• [YOUR INSTRUCTIONS]:
Once the line containing "is looked up." is found in the entries below, reproduce it and every line after it, stopping at and including the line containing "line of trip s."; reproduce nothing else, and keep each line exact.

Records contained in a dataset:
· · · · ·

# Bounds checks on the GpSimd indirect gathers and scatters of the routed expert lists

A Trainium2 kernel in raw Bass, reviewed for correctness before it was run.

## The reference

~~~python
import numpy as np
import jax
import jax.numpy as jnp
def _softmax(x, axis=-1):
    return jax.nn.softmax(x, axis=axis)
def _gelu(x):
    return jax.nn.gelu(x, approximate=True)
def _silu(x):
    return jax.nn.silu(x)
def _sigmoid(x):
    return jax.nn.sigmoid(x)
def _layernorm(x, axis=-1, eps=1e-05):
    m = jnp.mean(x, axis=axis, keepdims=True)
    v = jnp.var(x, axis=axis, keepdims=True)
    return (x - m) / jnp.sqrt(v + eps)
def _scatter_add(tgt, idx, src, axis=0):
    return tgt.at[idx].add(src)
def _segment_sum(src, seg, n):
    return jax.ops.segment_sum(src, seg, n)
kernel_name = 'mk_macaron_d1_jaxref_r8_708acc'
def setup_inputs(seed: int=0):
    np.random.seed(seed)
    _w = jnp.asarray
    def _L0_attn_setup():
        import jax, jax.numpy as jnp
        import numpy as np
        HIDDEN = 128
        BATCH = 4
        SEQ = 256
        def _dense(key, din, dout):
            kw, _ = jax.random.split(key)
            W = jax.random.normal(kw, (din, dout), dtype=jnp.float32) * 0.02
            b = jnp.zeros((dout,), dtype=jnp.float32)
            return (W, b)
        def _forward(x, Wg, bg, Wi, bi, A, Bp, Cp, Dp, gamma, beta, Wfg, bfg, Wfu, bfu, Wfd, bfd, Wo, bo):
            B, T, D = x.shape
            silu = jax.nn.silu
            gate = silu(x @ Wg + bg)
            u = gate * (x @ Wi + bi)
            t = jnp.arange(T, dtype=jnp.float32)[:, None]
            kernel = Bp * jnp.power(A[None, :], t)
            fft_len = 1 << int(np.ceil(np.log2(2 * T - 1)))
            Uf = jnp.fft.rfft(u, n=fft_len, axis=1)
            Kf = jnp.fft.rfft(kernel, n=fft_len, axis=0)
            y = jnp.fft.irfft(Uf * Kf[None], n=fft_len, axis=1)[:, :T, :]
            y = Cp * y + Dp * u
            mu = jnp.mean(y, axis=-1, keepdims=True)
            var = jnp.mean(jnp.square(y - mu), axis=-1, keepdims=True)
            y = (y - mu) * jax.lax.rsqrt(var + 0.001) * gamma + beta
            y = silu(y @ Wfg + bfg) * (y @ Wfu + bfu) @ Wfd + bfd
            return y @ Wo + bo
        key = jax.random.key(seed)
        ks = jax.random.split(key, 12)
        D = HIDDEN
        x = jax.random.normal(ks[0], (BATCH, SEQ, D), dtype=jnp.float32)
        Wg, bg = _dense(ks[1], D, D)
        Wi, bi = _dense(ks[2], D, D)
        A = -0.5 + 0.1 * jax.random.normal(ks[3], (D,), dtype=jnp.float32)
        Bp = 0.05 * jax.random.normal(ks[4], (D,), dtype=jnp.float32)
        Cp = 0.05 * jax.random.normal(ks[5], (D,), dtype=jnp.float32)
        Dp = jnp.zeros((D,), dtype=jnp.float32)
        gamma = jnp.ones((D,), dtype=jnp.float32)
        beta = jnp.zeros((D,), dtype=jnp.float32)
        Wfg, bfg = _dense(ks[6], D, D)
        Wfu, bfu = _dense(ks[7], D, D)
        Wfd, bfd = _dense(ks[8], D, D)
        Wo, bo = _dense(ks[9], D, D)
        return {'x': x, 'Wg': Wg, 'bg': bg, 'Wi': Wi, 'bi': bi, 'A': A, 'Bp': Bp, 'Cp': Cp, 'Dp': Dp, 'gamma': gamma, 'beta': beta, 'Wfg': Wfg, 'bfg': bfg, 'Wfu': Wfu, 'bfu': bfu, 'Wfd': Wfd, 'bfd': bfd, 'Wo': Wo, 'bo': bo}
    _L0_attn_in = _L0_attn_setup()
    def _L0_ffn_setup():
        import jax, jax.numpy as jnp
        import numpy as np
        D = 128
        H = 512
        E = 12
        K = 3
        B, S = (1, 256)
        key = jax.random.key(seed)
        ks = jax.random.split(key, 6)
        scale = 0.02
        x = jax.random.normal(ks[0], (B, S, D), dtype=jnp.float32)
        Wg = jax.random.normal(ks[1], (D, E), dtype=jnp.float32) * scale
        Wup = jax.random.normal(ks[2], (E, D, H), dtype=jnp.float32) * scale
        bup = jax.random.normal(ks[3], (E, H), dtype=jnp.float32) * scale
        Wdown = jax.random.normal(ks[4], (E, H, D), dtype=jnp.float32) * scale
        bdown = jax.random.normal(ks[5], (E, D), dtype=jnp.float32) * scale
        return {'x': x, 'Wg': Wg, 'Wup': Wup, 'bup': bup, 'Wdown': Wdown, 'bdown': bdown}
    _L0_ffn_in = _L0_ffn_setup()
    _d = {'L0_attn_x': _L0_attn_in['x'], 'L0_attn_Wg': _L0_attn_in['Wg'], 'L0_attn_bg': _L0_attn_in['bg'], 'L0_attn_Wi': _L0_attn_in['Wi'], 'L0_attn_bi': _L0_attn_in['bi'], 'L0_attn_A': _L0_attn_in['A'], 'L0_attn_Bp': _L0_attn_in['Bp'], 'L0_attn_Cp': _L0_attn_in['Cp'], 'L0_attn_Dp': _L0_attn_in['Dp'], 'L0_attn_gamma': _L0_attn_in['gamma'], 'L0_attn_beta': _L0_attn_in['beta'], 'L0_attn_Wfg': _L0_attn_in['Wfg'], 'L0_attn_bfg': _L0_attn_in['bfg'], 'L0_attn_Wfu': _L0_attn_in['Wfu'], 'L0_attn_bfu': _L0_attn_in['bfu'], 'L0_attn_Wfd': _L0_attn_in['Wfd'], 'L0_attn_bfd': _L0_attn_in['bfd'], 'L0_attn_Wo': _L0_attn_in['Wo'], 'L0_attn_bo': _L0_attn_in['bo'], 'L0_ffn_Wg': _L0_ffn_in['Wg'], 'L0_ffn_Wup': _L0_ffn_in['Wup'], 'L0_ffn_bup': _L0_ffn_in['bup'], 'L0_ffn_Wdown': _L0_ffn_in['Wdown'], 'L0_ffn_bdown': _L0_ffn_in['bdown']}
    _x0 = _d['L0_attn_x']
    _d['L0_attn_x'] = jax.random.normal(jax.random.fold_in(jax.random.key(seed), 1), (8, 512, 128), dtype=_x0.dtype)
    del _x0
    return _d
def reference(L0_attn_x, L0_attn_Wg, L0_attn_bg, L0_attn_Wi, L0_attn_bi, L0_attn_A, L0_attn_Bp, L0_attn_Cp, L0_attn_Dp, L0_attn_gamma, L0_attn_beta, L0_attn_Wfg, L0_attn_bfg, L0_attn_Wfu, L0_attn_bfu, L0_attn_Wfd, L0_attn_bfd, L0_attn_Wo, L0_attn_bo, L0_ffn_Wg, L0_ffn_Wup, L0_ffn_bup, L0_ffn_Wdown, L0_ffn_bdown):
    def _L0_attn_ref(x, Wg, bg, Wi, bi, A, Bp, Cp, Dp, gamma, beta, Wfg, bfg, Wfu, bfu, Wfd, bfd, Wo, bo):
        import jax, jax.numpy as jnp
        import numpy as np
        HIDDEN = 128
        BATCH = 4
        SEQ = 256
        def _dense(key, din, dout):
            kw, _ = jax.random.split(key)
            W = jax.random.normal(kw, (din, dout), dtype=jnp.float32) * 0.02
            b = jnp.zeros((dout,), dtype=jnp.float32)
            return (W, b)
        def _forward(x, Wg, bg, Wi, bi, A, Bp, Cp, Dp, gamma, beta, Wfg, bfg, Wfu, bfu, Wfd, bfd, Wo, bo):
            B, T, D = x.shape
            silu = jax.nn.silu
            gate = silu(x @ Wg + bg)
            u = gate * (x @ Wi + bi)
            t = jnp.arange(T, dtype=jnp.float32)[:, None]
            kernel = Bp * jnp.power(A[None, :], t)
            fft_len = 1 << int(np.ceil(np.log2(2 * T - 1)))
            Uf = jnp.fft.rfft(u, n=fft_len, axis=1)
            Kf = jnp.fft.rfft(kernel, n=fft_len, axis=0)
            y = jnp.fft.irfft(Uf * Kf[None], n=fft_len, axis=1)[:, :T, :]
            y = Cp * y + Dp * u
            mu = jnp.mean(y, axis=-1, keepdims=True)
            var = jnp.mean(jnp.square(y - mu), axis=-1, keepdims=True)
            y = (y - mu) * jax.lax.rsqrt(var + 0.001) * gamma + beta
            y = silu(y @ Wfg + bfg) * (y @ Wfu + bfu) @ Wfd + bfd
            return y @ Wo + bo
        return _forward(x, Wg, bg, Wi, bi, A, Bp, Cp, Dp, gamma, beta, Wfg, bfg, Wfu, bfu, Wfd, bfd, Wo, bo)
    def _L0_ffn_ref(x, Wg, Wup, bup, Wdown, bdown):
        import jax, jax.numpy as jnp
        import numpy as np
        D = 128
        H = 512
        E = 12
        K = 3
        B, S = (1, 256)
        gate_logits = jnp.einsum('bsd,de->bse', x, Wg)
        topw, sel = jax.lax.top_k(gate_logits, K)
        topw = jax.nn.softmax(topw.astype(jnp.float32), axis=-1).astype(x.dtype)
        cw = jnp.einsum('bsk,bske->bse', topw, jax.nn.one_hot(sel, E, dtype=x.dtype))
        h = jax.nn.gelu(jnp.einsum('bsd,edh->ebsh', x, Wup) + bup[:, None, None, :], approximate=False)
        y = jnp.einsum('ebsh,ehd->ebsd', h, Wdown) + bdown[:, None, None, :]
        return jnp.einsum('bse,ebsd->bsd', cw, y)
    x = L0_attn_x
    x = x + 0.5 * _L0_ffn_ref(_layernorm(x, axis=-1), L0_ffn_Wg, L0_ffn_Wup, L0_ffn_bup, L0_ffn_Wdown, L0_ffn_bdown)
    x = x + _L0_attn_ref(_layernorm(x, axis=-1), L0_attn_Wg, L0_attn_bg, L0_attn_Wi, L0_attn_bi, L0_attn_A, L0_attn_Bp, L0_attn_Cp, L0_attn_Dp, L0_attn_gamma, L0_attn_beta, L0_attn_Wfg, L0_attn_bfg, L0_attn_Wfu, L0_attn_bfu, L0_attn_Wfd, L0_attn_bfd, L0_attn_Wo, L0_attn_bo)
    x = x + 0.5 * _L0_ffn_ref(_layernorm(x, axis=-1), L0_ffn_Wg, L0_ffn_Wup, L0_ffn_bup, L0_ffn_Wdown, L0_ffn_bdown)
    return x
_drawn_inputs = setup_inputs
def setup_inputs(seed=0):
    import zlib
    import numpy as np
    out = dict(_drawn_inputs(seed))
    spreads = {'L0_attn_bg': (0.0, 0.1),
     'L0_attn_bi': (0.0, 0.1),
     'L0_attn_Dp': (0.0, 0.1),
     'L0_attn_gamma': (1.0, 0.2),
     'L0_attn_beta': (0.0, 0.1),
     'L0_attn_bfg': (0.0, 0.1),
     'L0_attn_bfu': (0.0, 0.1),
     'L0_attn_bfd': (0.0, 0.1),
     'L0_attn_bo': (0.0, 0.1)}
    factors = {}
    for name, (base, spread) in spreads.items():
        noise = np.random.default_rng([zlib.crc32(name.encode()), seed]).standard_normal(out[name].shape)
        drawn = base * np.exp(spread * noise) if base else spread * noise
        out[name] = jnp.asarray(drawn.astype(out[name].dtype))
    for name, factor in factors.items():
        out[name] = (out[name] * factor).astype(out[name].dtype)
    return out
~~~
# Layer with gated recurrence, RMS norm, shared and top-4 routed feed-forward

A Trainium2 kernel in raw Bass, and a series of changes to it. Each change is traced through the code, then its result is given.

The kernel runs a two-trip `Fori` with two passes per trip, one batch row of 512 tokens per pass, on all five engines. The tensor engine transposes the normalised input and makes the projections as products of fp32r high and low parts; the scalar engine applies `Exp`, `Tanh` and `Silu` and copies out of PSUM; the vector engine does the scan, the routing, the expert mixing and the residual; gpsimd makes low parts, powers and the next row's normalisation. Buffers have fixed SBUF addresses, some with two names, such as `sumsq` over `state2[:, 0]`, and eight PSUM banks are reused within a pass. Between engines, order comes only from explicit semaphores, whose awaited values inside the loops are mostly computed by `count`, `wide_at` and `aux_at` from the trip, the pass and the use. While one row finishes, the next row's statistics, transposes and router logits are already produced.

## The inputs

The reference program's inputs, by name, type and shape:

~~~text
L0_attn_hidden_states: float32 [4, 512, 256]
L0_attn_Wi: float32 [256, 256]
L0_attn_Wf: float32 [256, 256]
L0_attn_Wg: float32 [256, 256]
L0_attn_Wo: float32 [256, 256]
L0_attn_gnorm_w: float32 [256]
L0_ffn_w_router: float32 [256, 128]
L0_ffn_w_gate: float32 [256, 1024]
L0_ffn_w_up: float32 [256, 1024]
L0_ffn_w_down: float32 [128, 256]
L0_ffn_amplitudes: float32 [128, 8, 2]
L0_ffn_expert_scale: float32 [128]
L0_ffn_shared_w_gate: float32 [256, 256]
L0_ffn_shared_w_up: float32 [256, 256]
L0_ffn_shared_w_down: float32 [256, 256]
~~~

· · · · ·

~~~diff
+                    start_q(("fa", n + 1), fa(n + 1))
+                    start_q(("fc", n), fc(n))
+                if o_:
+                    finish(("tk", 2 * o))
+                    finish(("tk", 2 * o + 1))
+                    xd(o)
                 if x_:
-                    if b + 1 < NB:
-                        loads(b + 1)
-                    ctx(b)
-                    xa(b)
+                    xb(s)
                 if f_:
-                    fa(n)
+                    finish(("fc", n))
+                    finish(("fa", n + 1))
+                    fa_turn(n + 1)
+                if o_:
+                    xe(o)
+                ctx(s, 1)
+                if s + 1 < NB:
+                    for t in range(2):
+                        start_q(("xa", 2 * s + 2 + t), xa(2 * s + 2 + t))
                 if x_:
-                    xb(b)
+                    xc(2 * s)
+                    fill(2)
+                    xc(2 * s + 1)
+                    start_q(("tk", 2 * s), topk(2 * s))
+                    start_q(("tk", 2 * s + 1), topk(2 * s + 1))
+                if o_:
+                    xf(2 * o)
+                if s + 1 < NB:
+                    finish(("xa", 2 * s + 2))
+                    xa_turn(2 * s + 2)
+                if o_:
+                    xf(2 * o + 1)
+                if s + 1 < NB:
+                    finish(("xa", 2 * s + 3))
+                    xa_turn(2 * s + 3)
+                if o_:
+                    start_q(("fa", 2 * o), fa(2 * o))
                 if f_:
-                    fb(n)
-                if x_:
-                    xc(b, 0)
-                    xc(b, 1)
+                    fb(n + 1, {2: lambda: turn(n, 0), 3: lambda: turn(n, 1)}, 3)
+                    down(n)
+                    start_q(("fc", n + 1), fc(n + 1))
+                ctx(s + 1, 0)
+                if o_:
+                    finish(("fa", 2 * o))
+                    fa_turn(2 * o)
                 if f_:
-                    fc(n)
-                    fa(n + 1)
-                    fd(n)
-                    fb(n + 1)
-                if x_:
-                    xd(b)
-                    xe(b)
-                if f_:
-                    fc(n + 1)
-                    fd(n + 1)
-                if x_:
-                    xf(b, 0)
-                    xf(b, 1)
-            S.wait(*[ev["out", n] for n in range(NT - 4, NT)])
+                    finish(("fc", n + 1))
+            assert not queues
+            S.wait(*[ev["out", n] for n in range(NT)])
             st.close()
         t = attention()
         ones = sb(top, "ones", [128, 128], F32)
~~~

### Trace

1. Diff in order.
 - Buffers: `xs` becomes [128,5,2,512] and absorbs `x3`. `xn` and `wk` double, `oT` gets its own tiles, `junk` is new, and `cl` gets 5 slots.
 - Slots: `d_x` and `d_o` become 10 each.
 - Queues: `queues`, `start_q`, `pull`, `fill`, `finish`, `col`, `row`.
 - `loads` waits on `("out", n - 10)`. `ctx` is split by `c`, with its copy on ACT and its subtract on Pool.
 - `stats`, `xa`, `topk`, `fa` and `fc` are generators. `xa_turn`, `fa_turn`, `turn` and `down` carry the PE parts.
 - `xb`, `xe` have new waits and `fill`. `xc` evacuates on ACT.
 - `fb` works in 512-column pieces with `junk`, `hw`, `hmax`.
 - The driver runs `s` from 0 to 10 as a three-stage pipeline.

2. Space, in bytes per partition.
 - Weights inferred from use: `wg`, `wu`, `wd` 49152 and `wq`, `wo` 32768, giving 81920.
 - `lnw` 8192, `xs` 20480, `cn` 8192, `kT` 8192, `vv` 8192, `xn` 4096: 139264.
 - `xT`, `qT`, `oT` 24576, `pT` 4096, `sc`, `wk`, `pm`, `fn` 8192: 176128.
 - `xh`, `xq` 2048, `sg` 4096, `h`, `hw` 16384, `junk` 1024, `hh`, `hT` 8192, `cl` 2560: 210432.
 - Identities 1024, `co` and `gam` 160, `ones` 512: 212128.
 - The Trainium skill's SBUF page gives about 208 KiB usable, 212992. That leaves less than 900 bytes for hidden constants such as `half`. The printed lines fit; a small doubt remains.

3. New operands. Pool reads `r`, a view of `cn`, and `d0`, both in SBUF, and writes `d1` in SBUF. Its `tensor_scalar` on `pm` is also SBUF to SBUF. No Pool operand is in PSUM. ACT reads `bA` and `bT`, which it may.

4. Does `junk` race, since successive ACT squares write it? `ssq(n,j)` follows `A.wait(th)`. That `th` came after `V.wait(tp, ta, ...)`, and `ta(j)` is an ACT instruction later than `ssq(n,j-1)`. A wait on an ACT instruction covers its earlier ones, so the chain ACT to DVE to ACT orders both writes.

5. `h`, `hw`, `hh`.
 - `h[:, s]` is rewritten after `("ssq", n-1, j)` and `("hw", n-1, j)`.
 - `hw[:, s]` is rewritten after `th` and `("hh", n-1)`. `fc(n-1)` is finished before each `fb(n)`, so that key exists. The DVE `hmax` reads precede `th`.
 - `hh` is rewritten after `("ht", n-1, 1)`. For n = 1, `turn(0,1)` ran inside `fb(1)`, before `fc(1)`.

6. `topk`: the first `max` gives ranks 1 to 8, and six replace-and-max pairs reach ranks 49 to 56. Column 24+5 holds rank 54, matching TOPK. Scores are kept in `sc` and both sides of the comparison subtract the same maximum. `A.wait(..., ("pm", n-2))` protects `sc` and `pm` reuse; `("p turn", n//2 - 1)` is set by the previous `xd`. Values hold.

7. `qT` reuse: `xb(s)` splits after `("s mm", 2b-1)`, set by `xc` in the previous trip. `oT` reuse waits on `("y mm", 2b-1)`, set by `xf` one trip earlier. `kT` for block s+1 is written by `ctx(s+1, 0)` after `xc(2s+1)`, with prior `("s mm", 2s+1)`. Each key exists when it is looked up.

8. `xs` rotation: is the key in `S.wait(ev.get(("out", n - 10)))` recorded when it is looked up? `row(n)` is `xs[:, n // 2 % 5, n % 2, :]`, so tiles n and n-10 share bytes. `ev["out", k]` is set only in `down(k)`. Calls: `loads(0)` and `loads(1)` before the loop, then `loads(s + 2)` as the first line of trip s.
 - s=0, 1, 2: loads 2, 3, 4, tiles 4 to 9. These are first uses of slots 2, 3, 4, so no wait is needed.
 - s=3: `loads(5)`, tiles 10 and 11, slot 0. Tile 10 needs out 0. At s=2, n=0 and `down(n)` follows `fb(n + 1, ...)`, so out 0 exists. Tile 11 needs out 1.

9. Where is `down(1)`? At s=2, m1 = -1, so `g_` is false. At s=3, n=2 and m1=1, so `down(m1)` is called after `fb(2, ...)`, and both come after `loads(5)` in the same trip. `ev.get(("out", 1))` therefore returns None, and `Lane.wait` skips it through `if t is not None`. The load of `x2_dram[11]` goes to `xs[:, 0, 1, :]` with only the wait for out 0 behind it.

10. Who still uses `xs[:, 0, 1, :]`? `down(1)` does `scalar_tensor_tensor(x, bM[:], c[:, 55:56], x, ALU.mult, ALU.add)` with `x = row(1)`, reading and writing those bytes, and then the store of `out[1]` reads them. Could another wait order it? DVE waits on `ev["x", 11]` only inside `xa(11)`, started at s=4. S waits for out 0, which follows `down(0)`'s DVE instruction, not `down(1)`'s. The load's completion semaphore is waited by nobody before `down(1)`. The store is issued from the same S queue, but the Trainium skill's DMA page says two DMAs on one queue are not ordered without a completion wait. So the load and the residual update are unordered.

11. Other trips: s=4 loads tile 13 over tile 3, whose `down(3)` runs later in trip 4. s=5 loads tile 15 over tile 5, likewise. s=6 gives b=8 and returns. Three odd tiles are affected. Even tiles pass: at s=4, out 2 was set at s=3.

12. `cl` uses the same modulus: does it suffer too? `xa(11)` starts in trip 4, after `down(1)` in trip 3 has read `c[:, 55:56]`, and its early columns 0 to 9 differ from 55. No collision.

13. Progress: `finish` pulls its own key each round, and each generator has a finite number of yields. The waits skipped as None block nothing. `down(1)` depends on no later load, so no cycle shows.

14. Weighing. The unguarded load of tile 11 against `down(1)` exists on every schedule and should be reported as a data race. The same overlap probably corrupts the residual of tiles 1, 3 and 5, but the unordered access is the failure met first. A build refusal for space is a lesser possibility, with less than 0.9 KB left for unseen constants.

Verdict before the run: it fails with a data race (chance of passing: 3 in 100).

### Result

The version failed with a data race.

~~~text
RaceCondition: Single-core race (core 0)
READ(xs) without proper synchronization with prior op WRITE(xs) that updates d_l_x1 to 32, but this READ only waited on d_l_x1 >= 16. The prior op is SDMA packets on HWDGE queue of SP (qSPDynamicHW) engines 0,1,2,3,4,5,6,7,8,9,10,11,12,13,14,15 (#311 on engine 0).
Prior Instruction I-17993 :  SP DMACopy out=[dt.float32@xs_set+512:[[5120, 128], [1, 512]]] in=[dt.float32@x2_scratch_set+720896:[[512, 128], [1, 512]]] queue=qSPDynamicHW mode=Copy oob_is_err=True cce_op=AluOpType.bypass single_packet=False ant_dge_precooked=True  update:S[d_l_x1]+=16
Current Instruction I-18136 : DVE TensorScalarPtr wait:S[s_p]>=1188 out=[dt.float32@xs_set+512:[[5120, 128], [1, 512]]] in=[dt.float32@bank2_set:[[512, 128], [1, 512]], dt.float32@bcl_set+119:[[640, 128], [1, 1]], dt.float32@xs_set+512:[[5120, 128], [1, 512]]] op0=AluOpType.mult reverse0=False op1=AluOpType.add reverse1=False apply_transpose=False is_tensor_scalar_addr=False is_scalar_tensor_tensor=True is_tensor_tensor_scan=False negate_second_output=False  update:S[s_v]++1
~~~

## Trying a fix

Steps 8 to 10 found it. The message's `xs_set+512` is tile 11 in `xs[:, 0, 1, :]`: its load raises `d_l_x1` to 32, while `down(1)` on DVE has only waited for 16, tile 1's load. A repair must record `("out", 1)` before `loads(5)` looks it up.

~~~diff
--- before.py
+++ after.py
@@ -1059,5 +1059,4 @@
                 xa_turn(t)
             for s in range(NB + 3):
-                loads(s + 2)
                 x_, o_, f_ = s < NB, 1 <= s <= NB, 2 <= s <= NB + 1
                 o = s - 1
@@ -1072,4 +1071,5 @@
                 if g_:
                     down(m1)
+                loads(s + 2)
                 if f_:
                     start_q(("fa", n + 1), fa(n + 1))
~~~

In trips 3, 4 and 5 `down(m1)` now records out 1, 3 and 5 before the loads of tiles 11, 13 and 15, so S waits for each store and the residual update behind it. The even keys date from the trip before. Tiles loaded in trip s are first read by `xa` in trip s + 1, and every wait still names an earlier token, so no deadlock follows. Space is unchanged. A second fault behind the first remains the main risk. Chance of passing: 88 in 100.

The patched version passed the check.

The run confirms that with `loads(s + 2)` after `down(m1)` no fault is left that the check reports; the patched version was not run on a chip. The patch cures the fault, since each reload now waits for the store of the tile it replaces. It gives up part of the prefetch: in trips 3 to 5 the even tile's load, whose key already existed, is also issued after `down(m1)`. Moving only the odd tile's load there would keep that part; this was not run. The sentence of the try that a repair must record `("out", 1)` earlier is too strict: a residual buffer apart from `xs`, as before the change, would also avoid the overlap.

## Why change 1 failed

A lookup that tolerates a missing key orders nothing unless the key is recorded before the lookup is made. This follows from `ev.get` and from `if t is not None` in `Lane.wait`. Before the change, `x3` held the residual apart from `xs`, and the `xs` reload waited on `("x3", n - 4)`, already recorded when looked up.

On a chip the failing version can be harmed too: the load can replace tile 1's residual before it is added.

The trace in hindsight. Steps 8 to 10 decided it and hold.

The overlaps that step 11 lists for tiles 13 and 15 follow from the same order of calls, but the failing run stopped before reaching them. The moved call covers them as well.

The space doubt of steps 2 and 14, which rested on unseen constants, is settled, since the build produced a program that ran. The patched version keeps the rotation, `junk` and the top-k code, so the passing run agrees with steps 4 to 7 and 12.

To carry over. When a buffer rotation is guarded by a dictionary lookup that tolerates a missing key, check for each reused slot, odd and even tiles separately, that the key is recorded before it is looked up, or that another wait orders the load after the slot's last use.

· · · · ·

• [TASK ANSWER]:
7. `qT` reuse: `xb(s)` splits after `("s mm", 2b-1)`, set by `xc` in the previous trip. `oT` reuse waits on `("y mm", 2b-1)`, set by `xf` one trip earlier. `kT` for block s+1 is written by `ctx(s+1, 0)` after `xc(2s+1)`, with prior `("s mm", 2s+1)`. Each key exists when it is looked up.

8. `xs` rotation: is the key in `S.wait(ev.get(("out", n - 10)))` recorded when it is looked up? `row(n)` is `xs[:, n // 2 % 5, n % 2, :]`, so tiles n and n-10 share bytes. `ev["out", k]` is set only in `down(k)`. Calls: `loads(0)` and `loads(1)` before the loop, then `loads(s + 2)` as the first line of trip s.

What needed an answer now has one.